How to Map 404 URLs at Scale with Sentence Embeddings via @hamletbatista
Reported today on Search Engine Journal
For the full article visit: http://tracking.feedpress.it/link/13962/13043927
How to Map 404 URLs at Scale with Sentence Embeddings
One surefire way to help clients gain more SEO traffic is to redirect valuable URLs that end up in 404s to equivalent ones.
These URLs generally still get traffic, have valuable external links coming in or both.
One lazy and ineffective approach to map 404 URLs is to redirect all of them to the home page or a dynamic search result. 🤦
For example, Smarthome 302 redirects non-existing pages to its home page. This type of redirection is generally flagged as soft 404 errors in Google Search Console.
The correct approach is to map each one individually to an equivalent page if such a page exists.
However, this process can be very tedious, time-consuming, and expensive if you need to do it manually.
Oftentimes, you need to rely on the default internal search engine of the site, which is rarely any good.
In this column, we will learn how to automate this valuable technique using a neural matching approach.
Here is our plan of action:
Downloading URL Sets
There are many ways to get 404 URLs. You could run a website crawl, download 404s from Google or Bing Search Consoles, etc.
One of my favorite places to get 404 URLs, is the Ahrefs Broken Backlinks tool because it filters 404s to pages with external links.

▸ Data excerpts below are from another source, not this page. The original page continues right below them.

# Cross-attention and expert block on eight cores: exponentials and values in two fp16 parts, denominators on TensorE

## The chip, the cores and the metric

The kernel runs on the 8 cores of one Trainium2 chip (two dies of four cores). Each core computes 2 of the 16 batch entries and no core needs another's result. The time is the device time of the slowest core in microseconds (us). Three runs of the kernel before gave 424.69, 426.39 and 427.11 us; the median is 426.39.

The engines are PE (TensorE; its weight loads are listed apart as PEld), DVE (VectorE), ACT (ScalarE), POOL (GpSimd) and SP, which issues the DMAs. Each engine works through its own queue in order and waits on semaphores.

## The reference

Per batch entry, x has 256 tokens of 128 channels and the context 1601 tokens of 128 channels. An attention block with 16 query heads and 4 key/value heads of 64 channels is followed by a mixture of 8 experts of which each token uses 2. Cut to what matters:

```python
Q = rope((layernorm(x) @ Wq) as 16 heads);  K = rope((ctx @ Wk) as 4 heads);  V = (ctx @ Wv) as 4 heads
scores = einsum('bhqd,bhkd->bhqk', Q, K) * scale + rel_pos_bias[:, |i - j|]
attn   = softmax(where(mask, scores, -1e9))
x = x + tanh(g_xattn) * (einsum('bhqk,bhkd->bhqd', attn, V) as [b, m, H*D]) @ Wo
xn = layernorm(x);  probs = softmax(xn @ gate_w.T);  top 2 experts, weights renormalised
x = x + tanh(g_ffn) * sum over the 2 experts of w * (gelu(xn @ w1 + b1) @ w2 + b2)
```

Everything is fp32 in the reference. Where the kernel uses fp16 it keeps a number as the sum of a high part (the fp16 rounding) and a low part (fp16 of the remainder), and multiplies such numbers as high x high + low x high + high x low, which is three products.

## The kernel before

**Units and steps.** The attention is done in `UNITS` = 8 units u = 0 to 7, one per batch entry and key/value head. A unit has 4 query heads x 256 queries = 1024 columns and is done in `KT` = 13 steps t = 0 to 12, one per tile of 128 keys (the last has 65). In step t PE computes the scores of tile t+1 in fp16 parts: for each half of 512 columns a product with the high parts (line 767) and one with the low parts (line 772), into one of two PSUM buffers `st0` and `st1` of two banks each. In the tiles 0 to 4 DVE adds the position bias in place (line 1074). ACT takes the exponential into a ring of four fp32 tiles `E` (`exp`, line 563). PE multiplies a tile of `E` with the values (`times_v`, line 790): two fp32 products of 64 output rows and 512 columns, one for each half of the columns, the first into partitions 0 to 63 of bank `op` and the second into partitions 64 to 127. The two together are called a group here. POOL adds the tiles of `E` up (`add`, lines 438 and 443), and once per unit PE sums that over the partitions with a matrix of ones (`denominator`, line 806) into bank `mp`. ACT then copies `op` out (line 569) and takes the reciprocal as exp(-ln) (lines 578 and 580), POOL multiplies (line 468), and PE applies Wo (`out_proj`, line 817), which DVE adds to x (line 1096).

Google Search Console will likely have far more 404s to map, though. If you rather map all 404s and have more than one thousand to download, you might want to consider using our Cloudflare app which has no such limits.
You can export up to 100,000 URLs or as many as you have when you connect it to Google Drive.
Next, you need a set of all valid website URLs, preferably canonical URLs.
One simple way to get such a list is to download the XML sitemap URLs.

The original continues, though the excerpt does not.